TASK STATEMENT: Retrieve each line that contains the word "subtract" from the entries below.

RECORDS FOR THE EXERCISE:

_ _ _ _

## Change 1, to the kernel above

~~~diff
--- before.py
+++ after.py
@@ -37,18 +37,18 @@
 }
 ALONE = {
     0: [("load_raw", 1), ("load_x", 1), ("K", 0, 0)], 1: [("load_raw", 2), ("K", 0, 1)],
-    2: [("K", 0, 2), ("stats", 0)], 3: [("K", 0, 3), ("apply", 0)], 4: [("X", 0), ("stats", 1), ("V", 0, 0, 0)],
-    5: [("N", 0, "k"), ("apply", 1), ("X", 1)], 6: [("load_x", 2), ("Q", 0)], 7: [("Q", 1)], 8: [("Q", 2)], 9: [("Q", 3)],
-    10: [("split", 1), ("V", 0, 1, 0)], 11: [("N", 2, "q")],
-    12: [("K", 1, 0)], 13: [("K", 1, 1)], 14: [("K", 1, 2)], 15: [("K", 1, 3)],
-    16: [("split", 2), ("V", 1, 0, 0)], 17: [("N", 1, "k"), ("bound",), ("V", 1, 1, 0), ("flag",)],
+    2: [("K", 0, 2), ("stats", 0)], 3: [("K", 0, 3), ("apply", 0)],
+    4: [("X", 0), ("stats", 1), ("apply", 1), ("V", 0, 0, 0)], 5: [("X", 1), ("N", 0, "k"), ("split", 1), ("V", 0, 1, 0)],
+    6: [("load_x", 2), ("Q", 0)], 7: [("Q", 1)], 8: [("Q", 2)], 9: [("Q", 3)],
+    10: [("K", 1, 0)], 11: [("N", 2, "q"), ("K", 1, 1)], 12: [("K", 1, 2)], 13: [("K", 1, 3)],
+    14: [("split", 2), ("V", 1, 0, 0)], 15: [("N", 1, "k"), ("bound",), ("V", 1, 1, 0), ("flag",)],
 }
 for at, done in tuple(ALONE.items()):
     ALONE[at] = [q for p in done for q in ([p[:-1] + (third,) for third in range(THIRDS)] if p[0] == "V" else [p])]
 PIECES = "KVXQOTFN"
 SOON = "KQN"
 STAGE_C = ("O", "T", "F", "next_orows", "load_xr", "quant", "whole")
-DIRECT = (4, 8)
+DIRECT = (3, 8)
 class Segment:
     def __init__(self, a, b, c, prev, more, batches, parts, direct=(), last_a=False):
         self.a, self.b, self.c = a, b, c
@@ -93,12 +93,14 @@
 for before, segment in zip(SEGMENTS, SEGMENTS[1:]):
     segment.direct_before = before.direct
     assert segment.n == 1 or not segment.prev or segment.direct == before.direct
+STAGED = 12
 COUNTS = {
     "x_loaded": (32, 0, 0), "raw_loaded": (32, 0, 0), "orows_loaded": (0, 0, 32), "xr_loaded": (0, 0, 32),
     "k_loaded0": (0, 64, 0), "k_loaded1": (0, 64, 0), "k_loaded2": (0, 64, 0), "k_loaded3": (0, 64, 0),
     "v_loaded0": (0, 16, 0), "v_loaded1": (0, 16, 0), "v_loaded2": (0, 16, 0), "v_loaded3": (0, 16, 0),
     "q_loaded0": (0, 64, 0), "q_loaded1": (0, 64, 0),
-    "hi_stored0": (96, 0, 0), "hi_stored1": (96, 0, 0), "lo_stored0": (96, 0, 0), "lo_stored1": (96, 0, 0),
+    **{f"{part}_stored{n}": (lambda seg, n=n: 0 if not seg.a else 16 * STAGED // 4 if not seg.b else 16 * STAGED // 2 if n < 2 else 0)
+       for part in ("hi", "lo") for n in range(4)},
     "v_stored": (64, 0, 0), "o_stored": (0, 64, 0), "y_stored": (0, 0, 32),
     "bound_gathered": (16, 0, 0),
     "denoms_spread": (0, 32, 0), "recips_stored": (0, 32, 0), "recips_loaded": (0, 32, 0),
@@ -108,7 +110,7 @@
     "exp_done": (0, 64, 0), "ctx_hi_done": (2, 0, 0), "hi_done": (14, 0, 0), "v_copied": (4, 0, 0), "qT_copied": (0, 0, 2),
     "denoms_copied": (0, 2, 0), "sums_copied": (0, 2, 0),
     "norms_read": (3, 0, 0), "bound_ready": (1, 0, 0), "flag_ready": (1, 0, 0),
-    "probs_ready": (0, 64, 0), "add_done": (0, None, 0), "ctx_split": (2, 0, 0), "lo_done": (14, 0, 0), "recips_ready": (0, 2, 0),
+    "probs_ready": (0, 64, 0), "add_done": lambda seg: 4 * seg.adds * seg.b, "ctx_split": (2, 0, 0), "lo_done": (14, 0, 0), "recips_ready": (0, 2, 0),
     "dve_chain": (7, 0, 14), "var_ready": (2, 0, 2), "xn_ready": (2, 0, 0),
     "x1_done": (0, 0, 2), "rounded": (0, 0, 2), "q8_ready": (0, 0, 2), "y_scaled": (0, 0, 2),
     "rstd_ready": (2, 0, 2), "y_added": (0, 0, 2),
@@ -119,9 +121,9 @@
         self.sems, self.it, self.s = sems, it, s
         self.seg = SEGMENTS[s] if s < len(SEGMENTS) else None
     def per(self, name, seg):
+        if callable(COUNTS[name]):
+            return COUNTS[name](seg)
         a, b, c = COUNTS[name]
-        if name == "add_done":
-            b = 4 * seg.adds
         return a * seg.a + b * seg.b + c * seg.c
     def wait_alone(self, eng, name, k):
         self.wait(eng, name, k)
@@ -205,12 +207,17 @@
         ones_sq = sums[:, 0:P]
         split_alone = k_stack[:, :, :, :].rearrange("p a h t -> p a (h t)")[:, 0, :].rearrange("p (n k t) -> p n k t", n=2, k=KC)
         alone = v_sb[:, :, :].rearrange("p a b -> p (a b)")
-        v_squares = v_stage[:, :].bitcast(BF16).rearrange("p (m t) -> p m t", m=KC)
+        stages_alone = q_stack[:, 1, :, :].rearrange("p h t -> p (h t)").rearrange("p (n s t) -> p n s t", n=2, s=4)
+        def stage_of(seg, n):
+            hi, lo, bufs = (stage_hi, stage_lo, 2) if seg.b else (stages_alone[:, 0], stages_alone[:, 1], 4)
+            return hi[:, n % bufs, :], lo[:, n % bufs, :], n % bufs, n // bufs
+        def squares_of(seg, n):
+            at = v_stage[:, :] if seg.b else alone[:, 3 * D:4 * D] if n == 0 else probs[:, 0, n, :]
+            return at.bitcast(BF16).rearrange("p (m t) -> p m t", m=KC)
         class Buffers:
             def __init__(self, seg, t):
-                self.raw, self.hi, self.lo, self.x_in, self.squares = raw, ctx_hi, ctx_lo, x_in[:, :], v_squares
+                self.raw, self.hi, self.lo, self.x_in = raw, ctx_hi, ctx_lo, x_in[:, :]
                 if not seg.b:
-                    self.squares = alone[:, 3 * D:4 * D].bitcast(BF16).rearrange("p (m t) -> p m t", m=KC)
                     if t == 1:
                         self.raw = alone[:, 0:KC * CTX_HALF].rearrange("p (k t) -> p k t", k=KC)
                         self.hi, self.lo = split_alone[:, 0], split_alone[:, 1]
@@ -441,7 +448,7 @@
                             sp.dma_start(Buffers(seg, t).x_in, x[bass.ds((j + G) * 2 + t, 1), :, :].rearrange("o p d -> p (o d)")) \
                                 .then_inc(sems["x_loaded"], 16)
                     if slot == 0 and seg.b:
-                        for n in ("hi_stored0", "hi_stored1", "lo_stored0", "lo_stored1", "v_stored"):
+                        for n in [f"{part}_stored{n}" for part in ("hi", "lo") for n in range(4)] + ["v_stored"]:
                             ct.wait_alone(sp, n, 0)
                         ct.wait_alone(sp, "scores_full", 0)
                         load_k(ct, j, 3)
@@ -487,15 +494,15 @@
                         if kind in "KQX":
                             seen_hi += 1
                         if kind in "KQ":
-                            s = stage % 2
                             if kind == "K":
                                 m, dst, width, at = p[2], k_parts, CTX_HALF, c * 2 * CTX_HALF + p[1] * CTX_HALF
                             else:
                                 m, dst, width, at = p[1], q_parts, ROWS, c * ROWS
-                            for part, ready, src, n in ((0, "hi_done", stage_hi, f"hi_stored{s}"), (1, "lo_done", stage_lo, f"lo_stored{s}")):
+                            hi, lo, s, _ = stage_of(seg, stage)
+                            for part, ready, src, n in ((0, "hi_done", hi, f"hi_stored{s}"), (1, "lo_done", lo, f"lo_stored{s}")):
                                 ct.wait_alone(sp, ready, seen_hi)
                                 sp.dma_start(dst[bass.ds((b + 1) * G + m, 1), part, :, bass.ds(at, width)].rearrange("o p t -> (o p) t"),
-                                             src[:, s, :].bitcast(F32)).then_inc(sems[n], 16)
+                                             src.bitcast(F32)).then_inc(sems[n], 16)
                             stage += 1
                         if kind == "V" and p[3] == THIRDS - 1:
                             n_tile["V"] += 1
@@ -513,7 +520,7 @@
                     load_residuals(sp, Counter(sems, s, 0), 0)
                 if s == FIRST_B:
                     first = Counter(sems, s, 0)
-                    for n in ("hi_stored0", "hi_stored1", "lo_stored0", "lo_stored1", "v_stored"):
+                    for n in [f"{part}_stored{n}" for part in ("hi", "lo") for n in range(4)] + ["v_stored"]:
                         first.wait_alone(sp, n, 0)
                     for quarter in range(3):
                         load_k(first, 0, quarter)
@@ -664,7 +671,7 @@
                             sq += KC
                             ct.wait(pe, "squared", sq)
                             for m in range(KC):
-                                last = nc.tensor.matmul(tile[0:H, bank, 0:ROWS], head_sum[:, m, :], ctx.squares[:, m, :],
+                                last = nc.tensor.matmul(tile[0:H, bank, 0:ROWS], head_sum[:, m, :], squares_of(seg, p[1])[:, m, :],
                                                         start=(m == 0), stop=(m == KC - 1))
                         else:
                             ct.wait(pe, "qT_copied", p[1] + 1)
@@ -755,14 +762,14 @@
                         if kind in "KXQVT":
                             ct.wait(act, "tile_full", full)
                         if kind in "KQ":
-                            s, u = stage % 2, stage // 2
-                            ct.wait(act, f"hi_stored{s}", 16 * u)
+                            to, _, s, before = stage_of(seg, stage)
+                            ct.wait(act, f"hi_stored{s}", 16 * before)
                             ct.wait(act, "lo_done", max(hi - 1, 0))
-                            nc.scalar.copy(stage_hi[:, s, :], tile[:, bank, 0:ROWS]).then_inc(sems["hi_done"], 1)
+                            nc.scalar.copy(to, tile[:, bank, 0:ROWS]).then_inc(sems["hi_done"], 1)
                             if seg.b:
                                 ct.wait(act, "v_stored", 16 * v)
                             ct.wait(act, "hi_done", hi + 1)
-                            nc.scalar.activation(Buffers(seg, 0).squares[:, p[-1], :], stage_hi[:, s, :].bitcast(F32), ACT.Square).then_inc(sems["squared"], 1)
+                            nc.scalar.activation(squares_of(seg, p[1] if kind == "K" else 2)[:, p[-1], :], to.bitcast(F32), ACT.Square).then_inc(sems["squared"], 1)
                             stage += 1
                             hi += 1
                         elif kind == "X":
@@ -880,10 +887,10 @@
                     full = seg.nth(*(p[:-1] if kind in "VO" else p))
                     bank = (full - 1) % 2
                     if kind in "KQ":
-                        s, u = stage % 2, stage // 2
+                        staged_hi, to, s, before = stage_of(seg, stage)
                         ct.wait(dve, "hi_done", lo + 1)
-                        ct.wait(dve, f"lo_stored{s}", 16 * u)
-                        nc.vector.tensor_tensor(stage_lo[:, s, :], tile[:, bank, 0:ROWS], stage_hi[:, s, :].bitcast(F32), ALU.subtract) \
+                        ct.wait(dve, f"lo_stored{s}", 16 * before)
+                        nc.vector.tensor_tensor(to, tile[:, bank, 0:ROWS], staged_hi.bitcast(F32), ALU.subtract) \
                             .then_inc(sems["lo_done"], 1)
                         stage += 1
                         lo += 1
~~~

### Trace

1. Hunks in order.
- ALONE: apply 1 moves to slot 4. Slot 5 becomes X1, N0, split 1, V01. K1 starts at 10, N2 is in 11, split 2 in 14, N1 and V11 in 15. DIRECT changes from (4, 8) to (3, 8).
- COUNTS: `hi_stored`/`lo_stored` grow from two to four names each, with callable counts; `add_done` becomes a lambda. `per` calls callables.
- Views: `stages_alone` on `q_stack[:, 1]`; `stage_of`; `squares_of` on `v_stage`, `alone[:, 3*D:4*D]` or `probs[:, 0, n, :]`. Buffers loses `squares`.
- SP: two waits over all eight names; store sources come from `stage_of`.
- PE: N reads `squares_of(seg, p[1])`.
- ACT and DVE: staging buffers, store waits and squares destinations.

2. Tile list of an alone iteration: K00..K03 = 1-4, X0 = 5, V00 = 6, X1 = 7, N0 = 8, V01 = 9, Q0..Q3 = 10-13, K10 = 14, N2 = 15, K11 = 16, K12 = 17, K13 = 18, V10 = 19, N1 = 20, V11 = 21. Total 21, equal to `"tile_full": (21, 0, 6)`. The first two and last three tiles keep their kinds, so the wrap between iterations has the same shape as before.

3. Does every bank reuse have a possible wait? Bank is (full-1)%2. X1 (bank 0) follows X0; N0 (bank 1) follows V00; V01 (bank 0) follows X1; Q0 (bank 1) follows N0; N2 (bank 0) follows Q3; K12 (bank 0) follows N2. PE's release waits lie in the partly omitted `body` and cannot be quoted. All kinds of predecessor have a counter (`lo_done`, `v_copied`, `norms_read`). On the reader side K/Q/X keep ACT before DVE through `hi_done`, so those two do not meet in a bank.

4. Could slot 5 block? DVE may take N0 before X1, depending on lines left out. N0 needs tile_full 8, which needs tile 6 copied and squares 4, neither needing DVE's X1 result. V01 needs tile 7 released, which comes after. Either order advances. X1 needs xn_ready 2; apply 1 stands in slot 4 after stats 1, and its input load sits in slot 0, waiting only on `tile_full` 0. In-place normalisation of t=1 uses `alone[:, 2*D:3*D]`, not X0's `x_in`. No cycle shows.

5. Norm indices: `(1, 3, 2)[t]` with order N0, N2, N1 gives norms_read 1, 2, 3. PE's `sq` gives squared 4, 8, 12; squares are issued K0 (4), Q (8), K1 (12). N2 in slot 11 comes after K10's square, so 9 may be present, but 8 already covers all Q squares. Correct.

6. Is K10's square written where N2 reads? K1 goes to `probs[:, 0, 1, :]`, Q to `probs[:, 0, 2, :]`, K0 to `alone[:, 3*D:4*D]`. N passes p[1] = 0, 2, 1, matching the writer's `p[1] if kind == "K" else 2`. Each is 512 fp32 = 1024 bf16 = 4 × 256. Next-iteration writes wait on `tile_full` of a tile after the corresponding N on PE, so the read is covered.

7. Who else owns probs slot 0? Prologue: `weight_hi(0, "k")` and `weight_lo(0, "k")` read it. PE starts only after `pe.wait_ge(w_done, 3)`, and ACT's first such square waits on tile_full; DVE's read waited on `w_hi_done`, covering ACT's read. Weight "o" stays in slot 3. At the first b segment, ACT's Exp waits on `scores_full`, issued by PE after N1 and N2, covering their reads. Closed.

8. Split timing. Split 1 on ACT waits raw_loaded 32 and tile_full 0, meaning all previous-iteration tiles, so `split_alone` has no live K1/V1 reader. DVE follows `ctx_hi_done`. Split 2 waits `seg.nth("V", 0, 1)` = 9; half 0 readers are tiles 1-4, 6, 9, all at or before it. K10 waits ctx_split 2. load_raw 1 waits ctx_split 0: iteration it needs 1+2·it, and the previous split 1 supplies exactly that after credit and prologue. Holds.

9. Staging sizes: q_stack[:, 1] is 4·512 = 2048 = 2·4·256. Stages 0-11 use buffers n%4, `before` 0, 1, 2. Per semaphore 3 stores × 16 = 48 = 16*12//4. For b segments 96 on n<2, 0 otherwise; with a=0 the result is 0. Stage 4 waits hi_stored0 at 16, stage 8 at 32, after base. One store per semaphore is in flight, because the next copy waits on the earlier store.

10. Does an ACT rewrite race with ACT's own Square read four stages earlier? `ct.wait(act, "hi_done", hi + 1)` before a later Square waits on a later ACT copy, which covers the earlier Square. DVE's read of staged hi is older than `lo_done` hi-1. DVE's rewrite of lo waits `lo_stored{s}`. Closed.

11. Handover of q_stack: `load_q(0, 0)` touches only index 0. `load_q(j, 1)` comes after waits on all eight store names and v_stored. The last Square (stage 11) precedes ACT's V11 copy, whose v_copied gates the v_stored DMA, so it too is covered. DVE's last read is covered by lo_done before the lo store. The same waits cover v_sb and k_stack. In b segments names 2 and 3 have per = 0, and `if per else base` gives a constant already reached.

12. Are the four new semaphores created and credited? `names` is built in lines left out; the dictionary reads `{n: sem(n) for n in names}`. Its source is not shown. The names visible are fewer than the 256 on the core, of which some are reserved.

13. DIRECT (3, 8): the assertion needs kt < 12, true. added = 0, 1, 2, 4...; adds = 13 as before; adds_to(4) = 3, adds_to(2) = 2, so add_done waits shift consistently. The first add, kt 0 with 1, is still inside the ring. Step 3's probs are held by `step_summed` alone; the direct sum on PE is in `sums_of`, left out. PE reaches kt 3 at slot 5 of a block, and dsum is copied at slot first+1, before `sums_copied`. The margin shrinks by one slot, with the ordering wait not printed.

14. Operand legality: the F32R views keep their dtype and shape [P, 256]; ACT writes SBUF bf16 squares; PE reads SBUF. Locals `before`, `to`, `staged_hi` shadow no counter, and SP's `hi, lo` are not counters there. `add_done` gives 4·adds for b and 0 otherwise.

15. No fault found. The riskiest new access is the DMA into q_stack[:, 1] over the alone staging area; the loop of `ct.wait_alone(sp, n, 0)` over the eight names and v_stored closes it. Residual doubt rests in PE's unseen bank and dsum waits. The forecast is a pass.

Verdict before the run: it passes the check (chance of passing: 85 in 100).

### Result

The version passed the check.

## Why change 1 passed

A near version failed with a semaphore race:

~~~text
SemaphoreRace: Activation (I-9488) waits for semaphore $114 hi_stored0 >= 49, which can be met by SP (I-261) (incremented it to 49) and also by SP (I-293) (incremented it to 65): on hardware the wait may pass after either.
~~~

_ _ _ _

TASK SOLUTION:
-                        nc.vector.tensor_tensor(stage_lo[:, s, :], tile[:, bank, 0:ROWS], stage_hi[:, s, :].bitcast(F32), ALU.subtract) \
+                        nc.vector.tensor_tensor(to, tile[:, bank, 0:ROWS], staged_hi.bitcast(F32), ALU.subtract) \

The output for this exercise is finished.